Au moment d'acheter, surveillez trois choses, dit Jean-Paul Giacometti : " Les entreprises qui ont des niveaux d'évaluation bas, soit un ratio cours-bénéfice peu élevé. Surtout, elles ne doivent pas avoir de dettes. Quand les choses vont mal, les dettes jouent contre vous. Ensuite, si l'entreprise verse un dividende, alors vous détenez là un bon titre. "

" Dans sa dernière lettre aux actionnaires, Warren Buffett écrit qu'en lisant les rapports d'entreprises, la seule chose qu'il comprend, c'est qu'il n'a aucune idée de ce qu'il y a dans ces entreprises-là, dit Paul Dontigny. Si le plus grand spécialiste de l'analyse fondamentale n'y voit rien, comment voulez-vous que le public en général puisse se faire une idée de la valeur de la Banque Royale, par exemple ? " Investir dans ce contexte, ce n'est plus de l'investissement, c'est de la spéculation, dit-il.

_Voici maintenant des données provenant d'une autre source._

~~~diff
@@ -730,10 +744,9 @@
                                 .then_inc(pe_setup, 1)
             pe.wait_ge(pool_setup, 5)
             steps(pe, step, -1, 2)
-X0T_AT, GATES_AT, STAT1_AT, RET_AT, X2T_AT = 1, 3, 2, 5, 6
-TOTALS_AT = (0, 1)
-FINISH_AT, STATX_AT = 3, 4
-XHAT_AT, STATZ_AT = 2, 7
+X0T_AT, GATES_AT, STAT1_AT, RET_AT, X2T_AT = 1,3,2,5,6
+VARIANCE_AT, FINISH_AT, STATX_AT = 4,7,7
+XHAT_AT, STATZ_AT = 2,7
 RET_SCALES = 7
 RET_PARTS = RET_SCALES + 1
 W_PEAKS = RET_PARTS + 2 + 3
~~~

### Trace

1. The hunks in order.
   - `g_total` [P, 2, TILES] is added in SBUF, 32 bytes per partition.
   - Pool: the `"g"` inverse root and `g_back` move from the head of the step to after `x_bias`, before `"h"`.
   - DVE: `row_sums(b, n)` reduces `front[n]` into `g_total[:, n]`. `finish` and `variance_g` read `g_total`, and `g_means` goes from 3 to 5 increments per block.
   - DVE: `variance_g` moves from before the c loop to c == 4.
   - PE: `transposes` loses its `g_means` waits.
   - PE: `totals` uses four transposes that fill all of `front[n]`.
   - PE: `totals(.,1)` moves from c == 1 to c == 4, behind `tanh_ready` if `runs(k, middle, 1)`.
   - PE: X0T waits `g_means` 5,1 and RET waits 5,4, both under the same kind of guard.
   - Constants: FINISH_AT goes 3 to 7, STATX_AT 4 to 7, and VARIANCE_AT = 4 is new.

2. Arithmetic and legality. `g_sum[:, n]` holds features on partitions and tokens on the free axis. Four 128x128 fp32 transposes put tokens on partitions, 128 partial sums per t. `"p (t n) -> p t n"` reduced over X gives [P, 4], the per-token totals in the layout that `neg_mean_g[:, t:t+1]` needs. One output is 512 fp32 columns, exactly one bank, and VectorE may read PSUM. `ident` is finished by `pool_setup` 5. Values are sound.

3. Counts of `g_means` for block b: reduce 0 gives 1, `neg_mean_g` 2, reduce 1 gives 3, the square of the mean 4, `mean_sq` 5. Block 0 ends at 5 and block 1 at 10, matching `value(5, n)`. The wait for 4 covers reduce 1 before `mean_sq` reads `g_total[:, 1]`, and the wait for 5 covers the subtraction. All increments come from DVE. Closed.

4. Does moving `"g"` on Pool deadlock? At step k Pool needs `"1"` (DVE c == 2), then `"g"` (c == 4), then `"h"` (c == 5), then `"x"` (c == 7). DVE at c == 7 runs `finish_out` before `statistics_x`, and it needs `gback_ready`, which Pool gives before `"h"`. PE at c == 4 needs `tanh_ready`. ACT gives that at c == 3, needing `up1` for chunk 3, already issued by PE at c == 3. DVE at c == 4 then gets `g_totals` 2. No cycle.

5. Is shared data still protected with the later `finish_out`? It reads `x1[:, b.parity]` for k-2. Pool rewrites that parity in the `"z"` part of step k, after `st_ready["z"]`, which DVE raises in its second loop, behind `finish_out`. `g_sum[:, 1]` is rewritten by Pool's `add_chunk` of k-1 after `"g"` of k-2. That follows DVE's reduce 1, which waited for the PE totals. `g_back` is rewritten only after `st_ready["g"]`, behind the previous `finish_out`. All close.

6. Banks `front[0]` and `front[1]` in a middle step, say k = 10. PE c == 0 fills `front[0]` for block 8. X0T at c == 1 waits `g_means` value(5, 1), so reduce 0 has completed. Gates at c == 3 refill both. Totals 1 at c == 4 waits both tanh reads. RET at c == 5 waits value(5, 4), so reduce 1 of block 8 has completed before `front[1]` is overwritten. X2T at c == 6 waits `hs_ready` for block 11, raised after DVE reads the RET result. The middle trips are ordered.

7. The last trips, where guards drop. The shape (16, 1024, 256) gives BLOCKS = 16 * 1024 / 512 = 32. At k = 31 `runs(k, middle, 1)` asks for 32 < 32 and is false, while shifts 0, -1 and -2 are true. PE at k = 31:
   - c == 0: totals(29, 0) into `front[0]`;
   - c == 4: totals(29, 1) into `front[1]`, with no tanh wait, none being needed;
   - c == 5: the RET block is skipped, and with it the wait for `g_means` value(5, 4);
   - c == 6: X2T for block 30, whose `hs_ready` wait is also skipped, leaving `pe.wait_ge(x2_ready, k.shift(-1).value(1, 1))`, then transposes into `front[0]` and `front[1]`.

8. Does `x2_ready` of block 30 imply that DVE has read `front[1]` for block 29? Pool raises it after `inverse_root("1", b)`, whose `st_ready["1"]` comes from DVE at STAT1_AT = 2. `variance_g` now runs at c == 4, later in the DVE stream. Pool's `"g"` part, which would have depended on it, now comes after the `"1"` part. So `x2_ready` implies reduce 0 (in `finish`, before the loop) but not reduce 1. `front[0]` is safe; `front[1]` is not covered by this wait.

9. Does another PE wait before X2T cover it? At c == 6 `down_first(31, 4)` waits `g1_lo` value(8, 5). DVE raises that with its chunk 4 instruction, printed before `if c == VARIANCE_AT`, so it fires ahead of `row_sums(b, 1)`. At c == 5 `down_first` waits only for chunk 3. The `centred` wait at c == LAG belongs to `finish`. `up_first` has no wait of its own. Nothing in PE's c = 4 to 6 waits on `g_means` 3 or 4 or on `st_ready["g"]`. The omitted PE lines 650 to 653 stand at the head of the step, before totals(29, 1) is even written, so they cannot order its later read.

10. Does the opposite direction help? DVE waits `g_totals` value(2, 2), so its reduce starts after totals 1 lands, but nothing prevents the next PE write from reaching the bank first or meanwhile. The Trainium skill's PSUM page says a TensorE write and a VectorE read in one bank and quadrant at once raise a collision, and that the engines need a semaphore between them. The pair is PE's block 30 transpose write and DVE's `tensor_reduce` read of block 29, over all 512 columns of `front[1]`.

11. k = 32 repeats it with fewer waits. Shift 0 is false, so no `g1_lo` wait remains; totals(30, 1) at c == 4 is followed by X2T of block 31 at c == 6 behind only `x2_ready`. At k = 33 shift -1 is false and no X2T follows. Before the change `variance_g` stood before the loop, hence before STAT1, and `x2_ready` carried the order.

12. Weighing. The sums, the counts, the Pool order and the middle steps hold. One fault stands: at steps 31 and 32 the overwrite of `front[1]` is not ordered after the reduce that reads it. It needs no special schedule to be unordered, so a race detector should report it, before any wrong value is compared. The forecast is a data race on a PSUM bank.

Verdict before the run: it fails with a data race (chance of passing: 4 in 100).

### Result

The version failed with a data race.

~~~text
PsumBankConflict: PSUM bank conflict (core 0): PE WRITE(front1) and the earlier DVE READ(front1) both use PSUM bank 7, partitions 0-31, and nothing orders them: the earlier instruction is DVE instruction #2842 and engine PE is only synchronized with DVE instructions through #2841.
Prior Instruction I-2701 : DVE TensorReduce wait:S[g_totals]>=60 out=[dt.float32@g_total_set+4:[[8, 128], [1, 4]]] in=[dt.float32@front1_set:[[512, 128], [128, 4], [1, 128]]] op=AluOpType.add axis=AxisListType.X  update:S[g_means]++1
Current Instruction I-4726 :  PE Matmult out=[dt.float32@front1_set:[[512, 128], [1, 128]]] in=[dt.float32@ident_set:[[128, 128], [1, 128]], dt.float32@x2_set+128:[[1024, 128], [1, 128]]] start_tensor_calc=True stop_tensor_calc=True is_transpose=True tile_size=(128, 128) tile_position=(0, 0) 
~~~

" Les gens vont se remettre à acheter, c'est sûr ", dit Frantz Pierre-Louis. Toutefois, après ce qu'il a vu ces derniers mois, il préfère laisser à quelqu'un d'autre le soin d'investir de nouveau en Bourse. Pas question pour le moment de bouger. " J'ai une théorie d'investissement très simple, celle de la coquerelle : quand j'ai peur, je me cache. Je vais attendre que des gens comme Warren Buffett achètent ; ensuite, je les suivrai. "

PAS CHÈRE, LA BOURSE ?

Le ratio cours/bénéfice du S&P 500 (basé sur les 12 derniers mois finissant le 31 mars 2009) était de 18,8 au 31 mars 1997, alors qu'il est de 50 au 31 mars 2009, selon Paul Dontigny. Les actions en 2009 coûtent donc encore cher par rapport à 1997, même si l'indice est redescendu au même niveau.

Source : STANDARD & POOR'S INDEX SERVICES

RENDEMENT DE CERTAINES OBLIGATIONS

Rendement sur 4 ans (au 3 mars 2009)

Canada : 1,2 %

Ontario : 2,1 %

Ville de Gatineau : 2,75 %

Université McGill : 2,75 %

Banque BMO : 3,1 %

Source : Bruno Lamarre, Financière Banque Nationale

DES ENTREPRISES QUI RÉPONDENT AUX CRITÈRES D'ACHAT DE JEAN-PAUL GIACOMETTI

Au Canada : Fiducie de revenu Parkland (PKI-U) (7,80 $ CA) ; Jean Coutu (PJC/a) (8 $ CA) ; Indigo (IDG) (10,80 $ CA) (ce titre n'a pas de dividende) ; Dorel (DII/b) (17 $ CA). Aux États-Unis : Zimmer Holdings (ZMH) (36 $ US), (ce titre n'a pas de dividende) ; Cardinal Health (CAH) (32 $ US). International : À New York, Luxottica (LUX) (14,25 $ US), propriétaire de Lens Crafter, Sunglass Hut, etc.